Picture of Marie-Anne DAYÉ

Marie-Anne DAYÉ

Conceptrice - Rédactrice

With dedication and passion, Roberto Hernández cultivates his success

A temporary foreign worker at Fraises de l’Île d’Orléans for nine years, Roberto Hernández, originally from Mexico, does not stop for a second: between his demanding job, rigorous personal discipline, and family responsibilities, he still manages to grow his vegetable garden and run 25 km a week.

Translation in English by SIARI

In front of one of the 180 agricultural workers Les Fraises de l’Île d’Orléans hired is a tidy, green vegetable garden overflowing with vegetables. It is the work of Roberto Hernández, a temporary foreign worker of Mexican origin who has been faithful to the position for nine years. The 37-year-old man, who seems tireless, puts much energy into growing zucchini, cucumbers, melons, and tomatillos (which will be used to prepare the famous salsa verde). “This is the first year I have a vegetable garden here, and I love it! » rejoices Roberto.

In addition to his professional duties, Roberto has to water his porter thrice daily. He can benefit his brother and some close friends with abundant harvests.

A well-honed discipline

Ce This orderly garden testifies to the rigor he demonstrates in his job and his personal routine. After six consecutive work days of about 11 or 12 hours each during the harvest season*, he dedicates his day off, Friday, to various activities. On the program, a jog of no less than 25 km in two hours, the cooking of Mexican or Asian dishes, a detour to the grocery store, as well as a call to his wife and sons Samuel, who will soon blow out his three candles and 8-year-old Diego Asael. Above all, don’t forget to go to the local chocolate factory to buy an ice cream. “I have to go eat four-flavor ice cream; otherwise, it’s not a rest day. In truth, I don’t know if it’s a disease, but I’m a sugar fanatic! He says.

He also straddles the house in the tiny house he shares with three colleagues, including his brother. “If the house is clean, it’s easier for us to relax,” he says.

The tomatillos that Roberto grows are used to concoct the famous Mexican salsa verde. Photo Marie-Anne Dayé.

The long road to Île d’Orléans

Before landing in Île d’Orléans, Roberto had the experience of working in the United States without legal status, as his father had done before. Although his parents hoped their son would pursue a university education after college, he could no longer hold his own. Instead, he wanted to work and build a house for himself and his girlfriend Maria Lorenza – now his wife and the mother of his children. In 2004, he crossed the dangerous border between Mexico and the United States by paying the smugglers $1,400 (an epic that today costs between $8,000 and $10,000) and dodging the border agents.

He then settled for seven years in the neighboring country, far from his family.

Faced with a decrease in labor needs in his sector of activity in 2010, he decided to return home to Irapuato. He worked as a carpenter – a job he still does today when he returns to Mexico, then an opportunity to come and work at Les Fraises de l’Île d’Orléans came to him in 2015. It was the beginning of another great adventure, which was heartbreaking because her first son was to be born the same year.

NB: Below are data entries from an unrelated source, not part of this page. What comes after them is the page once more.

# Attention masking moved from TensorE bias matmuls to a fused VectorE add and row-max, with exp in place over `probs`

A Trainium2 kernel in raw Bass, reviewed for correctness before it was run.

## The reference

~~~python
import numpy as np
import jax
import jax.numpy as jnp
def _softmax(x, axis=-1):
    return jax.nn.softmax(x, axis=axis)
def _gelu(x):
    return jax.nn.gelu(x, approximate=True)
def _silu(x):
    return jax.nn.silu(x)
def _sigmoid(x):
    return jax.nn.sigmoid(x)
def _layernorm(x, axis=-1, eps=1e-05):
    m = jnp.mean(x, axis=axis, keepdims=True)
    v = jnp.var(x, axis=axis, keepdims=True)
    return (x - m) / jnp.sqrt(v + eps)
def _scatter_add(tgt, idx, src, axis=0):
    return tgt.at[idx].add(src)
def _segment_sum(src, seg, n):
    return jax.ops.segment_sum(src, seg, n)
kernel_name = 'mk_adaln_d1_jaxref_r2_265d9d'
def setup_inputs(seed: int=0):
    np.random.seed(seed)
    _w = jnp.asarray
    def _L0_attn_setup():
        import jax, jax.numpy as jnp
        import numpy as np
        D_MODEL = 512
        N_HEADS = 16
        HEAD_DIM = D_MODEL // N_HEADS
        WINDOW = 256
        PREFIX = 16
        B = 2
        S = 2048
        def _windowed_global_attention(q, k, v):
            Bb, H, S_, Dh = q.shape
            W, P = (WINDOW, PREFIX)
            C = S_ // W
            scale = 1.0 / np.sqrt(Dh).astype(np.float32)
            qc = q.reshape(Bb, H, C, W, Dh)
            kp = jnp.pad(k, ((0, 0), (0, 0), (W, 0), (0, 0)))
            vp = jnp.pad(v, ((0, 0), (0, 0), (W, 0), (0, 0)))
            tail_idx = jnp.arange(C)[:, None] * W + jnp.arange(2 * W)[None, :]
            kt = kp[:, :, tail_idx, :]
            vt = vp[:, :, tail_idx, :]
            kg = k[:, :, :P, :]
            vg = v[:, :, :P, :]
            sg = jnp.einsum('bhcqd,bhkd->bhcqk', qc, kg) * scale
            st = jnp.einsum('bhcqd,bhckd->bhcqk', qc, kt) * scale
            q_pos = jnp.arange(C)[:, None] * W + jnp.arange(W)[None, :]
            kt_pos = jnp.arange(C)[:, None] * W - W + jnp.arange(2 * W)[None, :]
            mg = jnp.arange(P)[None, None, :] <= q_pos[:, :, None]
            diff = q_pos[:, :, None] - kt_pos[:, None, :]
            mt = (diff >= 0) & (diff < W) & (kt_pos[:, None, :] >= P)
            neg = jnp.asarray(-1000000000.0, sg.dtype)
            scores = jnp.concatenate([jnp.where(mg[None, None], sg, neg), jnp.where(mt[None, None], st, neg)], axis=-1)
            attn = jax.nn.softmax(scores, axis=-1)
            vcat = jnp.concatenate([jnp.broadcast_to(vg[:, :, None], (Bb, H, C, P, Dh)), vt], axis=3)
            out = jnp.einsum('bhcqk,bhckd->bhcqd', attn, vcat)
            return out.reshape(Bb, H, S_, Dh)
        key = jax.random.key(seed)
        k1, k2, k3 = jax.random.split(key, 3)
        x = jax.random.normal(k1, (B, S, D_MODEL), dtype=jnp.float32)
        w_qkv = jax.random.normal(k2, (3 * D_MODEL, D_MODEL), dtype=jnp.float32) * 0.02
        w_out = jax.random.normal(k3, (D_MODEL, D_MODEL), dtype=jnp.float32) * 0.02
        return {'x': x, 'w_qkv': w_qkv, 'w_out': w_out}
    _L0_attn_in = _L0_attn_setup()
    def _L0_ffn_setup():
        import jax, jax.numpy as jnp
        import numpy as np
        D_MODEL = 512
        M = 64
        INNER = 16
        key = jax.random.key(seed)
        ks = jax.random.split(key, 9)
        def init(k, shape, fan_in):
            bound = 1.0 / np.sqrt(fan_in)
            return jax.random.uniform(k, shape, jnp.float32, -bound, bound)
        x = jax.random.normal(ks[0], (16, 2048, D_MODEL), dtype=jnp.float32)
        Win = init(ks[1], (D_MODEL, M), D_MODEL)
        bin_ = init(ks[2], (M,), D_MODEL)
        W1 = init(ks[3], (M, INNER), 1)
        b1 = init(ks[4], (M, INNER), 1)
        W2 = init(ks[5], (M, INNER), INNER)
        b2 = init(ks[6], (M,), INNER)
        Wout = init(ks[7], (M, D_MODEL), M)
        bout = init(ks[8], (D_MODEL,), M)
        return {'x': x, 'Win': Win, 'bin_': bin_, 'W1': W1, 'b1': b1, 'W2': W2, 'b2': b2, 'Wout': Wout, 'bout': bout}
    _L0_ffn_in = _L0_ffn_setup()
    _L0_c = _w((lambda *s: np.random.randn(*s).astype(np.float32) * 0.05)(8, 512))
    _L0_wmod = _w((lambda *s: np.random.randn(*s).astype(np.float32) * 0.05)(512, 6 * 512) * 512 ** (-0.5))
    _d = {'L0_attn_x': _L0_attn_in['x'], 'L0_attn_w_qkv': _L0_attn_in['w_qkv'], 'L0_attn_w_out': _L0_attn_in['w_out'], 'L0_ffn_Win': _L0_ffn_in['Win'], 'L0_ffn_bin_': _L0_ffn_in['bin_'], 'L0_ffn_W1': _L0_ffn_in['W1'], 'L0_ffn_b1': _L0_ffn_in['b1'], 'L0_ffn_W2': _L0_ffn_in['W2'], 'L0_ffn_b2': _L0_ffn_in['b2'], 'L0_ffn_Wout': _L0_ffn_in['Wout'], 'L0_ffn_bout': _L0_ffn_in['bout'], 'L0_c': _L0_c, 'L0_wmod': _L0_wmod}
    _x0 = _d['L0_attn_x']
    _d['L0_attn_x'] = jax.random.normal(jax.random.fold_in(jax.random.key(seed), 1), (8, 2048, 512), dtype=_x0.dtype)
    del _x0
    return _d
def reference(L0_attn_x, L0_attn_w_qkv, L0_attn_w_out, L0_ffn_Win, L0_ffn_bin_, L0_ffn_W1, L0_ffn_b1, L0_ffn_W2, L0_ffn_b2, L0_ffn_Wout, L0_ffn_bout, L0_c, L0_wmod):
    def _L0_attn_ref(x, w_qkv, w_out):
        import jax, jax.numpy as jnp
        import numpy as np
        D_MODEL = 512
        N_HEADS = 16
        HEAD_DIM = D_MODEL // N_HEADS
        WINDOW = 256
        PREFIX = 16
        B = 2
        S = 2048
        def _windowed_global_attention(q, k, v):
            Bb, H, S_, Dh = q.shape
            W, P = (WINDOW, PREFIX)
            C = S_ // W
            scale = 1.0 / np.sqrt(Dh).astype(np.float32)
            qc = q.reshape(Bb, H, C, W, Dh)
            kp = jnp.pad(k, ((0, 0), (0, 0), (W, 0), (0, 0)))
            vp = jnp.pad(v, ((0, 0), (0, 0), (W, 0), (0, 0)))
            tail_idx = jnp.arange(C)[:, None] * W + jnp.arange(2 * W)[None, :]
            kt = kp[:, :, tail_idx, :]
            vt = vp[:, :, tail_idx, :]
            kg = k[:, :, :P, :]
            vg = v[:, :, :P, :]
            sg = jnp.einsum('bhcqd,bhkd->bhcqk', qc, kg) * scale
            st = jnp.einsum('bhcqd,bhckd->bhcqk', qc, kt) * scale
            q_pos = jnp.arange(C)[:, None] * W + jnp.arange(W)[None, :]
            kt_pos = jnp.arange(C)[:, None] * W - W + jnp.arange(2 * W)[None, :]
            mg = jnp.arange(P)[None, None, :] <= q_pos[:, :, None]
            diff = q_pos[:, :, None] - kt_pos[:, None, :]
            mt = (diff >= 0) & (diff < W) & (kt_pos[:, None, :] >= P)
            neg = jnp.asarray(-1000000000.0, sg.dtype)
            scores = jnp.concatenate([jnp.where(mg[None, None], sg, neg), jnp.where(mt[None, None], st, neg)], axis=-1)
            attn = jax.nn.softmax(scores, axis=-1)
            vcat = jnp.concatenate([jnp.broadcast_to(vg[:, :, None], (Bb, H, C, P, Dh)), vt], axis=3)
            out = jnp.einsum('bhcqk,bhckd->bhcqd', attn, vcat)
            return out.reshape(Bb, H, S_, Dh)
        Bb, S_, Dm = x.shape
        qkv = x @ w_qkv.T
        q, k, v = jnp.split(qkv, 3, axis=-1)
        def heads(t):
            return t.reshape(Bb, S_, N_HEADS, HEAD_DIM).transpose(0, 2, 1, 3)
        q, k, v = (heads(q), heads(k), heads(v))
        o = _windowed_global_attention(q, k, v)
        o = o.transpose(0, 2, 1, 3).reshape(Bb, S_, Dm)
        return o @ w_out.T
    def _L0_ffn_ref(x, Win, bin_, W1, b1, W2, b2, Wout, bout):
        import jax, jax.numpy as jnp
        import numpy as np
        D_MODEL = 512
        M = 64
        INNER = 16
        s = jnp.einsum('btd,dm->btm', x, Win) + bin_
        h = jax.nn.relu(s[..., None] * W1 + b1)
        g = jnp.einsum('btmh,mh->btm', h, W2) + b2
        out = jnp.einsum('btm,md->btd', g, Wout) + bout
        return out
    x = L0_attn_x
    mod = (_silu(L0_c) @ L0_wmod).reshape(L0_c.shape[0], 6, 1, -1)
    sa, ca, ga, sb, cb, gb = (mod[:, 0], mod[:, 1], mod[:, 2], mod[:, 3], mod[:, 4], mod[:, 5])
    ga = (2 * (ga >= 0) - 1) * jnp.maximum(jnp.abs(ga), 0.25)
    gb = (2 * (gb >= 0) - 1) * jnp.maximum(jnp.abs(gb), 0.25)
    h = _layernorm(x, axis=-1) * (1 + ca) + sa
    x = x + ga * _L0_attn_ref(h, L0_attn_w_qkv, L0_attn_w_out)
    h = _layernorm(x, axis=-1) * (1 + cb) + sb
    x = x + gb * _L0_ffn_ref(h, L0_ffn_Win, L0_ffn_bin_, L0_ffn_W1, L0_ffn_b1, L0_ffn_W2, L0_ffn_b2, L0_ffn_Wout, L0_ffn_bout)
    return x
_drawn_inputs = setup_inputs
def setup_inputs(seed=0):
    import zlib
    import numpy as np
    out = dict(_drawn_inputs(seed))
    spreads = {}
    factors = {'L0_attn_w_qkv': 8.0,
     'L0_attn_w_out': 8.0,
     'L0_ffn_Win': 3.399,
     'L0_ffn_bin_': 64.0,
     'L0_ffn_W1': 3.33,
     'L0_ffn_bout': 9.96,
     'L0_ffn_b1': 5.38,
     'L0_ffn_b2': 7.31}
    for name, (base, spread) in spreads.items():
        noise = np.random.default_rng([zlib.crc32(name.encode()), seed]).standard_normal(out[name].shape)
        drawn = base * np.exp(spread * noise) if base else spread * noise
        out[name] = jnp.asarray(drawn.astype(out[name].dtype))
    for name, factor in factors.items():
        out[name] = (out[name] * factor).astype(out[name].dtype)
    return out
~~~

Since then, he has put his suitcases down every March on this fertile island and takes a flight back to Mexico in November. “I am here to work a lot, help the company, and earn much money. “He misses his family, of course, except that when the season starts, he “changes chips,” he explains, to concentrate on his work.

Despite the distance, Roberto remains deeply committed to his children's education. He unearthed exercise books for his son Diego Asael to learn French and English. In addition, the young boy is currently taking oil painting lessons, and Roberto proudly displays one of his paintings as a WhatsApp profile photo. Photo Marie-Anne Dayé.

The importance of a reciprocal relationship

At work, he feels useful and appreciated by his employer, who now entrusts him with tasks such as fertilizing and irrigating production. Since the company is also a research and development center, Roberto often implements new techniques and innovative equipment to improve crops. Relations are good with his superiors and colleagues – who like to tease him and vice versa. However, when something goes wrong, he does not hesitate to speak his mind and is well aware of his rights and responsibilities. “We, as agricultural workers, have the same rights as Quebec workers,” he said, adding that respect must come from both parties. “For me, it is important that the efforts of the hands that make the plants green are recognized because I think it is the least valued work.”


Roberto, in search of the most beautiful blackberries. Photo Marie-Anne Dayé.

He knows he won’t be idle in Mexico when the season ends. Customers who want furniture made with the Roberto touch are waiting for him, and he also has a hectare of land – given by his father to his son Diego Asael – to maintain.

In 2026, he will have to decide whether to renew his passport or not because it will expire, to return to Quebec as he does every year, or to stay permanently in Mexico. In any case, he will continue to apply what he was taught when he started carpentry: you must create something different from others and continually innovate. Undoubtedly, Roberto will be fine honoring this promise, whether in Mexico, Quebec, or elsewhere.

The Government of Canada funded the project.